M. Burkhart a clarifié un point important des circonstances qui ont mené le convoi de cinq locomotives et 72 wagons citernes remplis de pétrole à se mettre en mouvement sans conducteur.

«Il y a plusieurs questions à poser sur la façon dont les freins à main avaient été serrés sur le convoi, en fait ils ne l'ont pas été, sans quoi on n'aurait pas eu cet incident, a-t-il dit. Je ne crois pas qu'un employé a desserré les freins, en fait ils ne les ont tout simplement pas serrés. (...) C'était la responsabilité du conducteur de le faire.»

Le conducteur du train a été suspendu sans solde et M. Burkhardt croit qu'il ne retravaillera pas pour Montreal, Maine & Atlantic (MMA), qui exploite la ligne traversant Lac-Mégantic.

Dimanche, lors d'une entrevue à La Presse Canadienne, M. Burkhardt avait indiqué que les freins à main avaient été serrés correctement sur 11 des 17 wagons citernes du convoi quand le conducteur s'est arrêté à Nantes, à 10km de Lac-Mégantic, vendredi soir, pour un changement de quart.

Rail World, propriétaire de la MMA, avait aussi indiqué que les feins pneumatiques de la locomotive de tête s'étaient désengagés quand les pompiers de Nantes ont du couper le moteur afin d'éteindre un incendie mineur causé par une fuite de carburant, deux heures avant le drame.

Mais M. Burkhardt a expliqué mercredi qu'il n'attribue aucune responsabilité directe aux pompiers de la municipalité de Nantes, qui sont intervenus avant que le train ne parte à la dérive sans conducteur.

«Je crois que les pompiers de Nantes ont joué un rôle, c'est un fait, mais cela ne signifie pas que nous les tenons responsables d'avoir causé cet accident tragique, a-t-il dit. Ils ont joué un rôle, par inadvertance.»

M. Burckhardt a affirmé que l'employé responsable des voies de MMA dans le secteur est arrivé après le départ des pompiers.

«À partir du moment où le conducteur de la locomotive a mis le train à l'arrêt, pour aller se reposer à l'hôtel, jusqu'à ce que notre employé responsable de la voie arrive, après que les pompiers de Nantes soient intervenus, aucun autre employé n'est allé sur place», a-t-il dit.

Le frein à main de la locomotive de tête avait été serré, ce que MMA a constaté après une inspection de l'engin, a indiqué M. Burkhardt.

«Le frein à main sa été mis correctement sur la locomotive, a-t-il dit. Le fait que le train se mette en mouvement quand le frein pneumatique s'est relâché est une indication que les freins à main n'avaient pas été serrés correctement sur le reste du train.»

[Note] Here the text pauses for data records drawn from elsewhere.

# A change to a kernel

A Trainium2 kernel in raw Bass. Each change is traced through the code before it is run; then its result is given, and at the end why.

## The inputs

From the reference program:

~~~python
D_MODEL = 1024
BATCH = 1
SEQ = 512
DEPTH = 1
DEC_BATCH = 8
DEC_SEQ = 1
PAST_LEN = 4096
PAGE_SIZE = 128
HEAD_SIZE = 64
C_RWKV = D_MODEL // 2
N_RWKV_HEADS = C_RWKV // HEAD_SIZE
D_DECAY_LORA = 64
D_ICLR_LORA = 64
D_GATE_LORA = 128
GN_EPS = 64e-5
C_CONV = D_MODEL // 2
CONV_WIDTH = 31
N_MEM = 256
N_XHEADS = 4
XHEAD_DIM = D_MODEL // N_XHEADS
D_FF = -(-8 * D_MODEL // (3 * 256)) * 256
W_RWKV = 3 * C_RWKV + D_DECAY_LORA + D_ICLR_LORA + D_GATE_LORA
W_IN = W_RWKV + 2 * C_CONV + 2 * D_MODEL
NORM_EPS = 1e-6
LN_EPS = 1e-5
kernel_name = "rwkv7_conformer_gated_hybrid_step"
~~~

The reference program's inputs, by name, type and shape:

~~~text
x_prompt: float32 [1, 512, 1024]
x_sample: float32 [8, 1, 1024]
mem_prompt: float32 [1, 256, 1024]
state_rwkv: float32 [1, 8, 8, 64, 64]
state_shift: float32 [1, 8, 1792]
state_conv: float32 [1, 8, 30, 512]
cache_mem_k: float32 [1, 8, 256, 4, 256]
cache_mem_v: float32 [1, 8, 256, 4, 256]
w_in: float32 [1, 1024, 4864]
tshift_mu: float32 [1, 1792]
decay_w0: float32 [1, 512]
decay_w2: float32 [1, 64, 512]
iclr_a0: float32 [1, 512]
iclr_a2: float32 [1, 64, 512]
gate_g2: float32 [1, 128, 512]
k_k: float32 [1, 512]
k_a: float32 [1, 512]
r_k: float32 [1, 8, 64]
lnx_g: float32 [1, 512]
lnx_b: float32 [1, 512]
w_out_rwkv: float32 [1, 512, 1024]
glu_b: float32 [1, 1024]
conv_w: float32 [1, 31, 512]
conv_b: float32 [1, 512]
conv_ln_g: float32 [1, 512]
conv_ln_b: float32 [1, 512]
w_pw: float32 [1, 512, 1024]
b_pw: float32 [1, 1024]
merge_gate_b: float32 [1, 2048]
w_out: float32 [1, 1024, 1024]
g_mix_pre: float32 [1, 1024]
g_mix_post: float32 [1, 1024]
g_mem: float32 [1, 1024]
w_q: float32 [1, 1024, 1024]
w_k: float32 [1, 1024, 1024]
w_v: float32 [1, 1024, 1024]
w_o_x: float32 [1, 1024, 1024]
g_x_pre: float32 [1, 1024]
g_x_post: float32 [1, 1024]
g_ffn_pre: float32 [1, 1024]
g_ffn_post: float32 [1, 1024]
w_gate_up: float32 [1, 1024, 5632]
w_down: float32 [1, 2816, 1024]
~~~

Alors que plusieurs critiques se sont faites entendre en raison du délai qu'il a mis pour se rendre à Lac-Mégantic, M. Burkhardt a expliqué qu'il avait été retenu à Chicago pour gérer les conséquences de l'accident, notamment en contactant des entrepreneurs chargés d'urgences environnementales ainsi que ses assureurs, en plus de répondre aux médias.

«J'avais le sentiment d'être plus efficace à mon bureau plutôt que d'essayer de travailler par téléphone cellulaire depuis Lac-Mégantic.»

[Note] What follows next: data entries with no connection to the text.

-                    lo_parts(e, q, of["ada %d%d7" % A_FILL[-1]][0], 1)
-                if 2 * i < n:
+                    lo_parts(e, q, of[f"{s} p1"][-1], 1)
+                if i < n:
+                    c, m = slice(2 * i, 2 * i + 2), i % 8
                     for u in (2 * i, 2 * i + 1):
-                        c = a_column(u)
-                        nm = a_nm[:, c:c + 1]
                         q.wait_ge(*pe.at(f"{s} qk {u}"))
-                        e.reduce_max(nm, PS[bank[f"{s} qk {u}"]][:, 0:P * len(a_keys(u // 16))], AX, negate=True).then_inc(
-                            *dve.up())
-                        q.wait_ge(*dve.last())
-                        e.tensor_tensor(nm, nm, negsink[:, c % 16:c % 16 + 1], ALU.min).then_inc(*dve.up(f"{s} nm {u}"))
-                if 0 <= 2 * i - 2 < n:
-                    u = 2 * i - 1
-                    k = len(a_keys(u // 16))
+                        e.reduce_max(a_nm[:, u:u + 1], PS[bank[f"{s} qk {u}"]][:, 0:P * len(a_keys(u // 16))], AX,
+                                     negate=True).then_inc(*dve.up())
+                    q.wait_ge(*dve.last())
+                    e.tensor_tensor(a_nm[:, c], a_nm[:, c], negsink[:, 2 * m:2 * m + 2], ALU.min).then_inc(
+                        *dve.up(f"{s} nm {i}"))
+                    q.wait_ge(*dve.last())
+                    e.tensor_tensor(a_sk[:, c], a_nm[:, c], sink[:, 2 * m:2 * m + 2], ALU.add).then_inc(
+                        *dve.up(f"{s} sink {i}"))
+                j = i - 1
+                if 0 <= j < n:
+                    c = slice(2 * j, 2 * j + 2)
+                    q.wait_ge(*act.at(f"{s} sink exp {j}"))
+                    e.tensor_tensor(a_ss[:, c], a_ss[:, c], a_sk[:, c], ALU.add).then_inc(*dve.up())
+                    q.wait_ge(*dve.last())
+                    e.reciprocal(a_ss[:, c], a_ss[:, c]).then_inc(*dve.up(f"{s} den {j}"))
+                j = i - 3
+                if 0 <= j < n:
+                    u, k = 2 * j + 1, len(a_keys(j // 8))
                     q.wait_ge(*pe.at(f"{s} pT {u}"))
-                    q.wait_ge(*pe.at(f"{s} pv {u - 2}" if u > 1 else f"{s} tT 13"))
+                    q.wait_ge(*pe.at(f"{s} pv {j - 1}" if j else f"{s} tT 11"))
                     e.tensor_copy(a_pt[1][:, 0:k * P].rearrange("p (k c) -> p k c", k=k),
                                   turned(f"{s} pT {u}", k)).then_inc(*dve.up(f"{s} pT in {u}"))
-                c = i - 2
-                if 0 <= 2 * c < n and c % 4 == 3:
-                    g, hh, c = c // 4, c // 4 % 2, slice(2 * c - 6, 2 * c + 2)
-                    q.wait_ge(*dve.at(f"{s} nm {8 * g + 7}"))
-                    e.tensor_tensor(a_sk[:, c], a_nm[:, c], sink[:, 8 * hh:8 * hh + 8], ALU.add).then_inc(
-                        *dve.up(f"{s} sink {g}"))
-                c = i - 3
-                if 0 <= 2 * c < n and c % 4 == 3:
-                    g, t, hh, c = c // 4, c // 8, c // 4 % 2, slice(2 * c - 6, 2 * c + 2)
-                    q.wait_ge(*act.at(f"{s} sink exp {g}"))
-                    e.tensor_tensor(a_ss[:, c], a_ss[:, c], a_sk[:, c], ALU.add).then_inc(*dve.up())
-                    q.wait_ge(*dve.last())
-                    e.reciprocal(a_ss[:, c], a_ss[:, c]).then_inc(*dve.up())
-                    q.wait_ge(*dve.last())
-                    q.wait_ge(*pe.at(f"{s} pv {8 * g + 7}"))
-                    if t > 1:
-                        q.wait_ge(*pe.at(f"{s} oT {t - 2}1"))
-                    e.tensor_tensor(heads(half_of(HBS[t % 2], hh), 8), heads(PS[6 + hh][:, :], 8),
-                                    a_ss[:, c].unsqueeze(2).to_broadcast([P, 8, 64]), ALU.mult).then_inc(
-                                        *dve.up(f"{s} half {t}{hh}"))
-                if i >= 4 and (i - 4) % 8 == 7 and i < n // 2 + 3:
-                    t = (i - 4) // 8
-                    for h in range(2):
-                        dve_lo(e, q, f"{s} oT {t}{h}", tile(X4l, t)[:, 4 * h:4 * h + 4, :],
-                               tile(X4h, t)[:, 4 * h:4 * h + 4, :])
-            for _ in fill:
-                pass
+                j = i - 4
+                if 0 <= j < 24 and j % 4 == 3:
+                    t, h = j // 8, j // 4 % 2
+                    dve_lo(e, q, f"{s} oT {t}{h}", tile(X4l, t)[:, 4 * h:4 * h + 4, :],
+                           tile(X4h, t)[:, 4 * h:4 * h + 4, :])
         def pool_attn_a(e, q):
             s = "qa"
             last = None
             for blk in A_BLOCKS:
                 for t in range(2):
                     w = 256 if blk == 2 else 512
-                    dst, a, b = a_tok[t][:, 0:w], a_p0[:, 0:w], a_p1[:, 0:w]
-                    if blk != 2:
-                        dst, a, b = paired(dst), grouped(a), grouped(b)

L'entreprise consulte ses assureurs actuellement et M. Burckhadt a expliqué que son objectif est de contribuer à la Croix-Rouge afin de faciliter la relocalisation des personnes touchées par l'explosion et rebâtir les maisons qui sont disparues.

MMA souhaite poursuivre ses activités de transport à travers le secteur de Lac-Mégantic, a indiqué M. Burkhardt, alors que la mairesse Colette Roy-Laroche a plutôt déclaré que la voie devrait déplacée à l'extérieur de la municipalité.

«Nous aimerions regarder ce projet mais pour savoir ce que nous pouvons faire, cela dépendra de nos capacités financières, a-t-il dit. Au départ, nous aimerions nous associer à la planification avec le bureau de la mairesse.»

M. Burkhardt, qui doit être à Lac-Mégantic mercredi et jeudi, a affirmé qu'il voudrait aller visiter des personnes évacuées à cause de l'incendie qui a ravagé le centre-ville. Mais il doute que la mairesse l'autorise à le faire.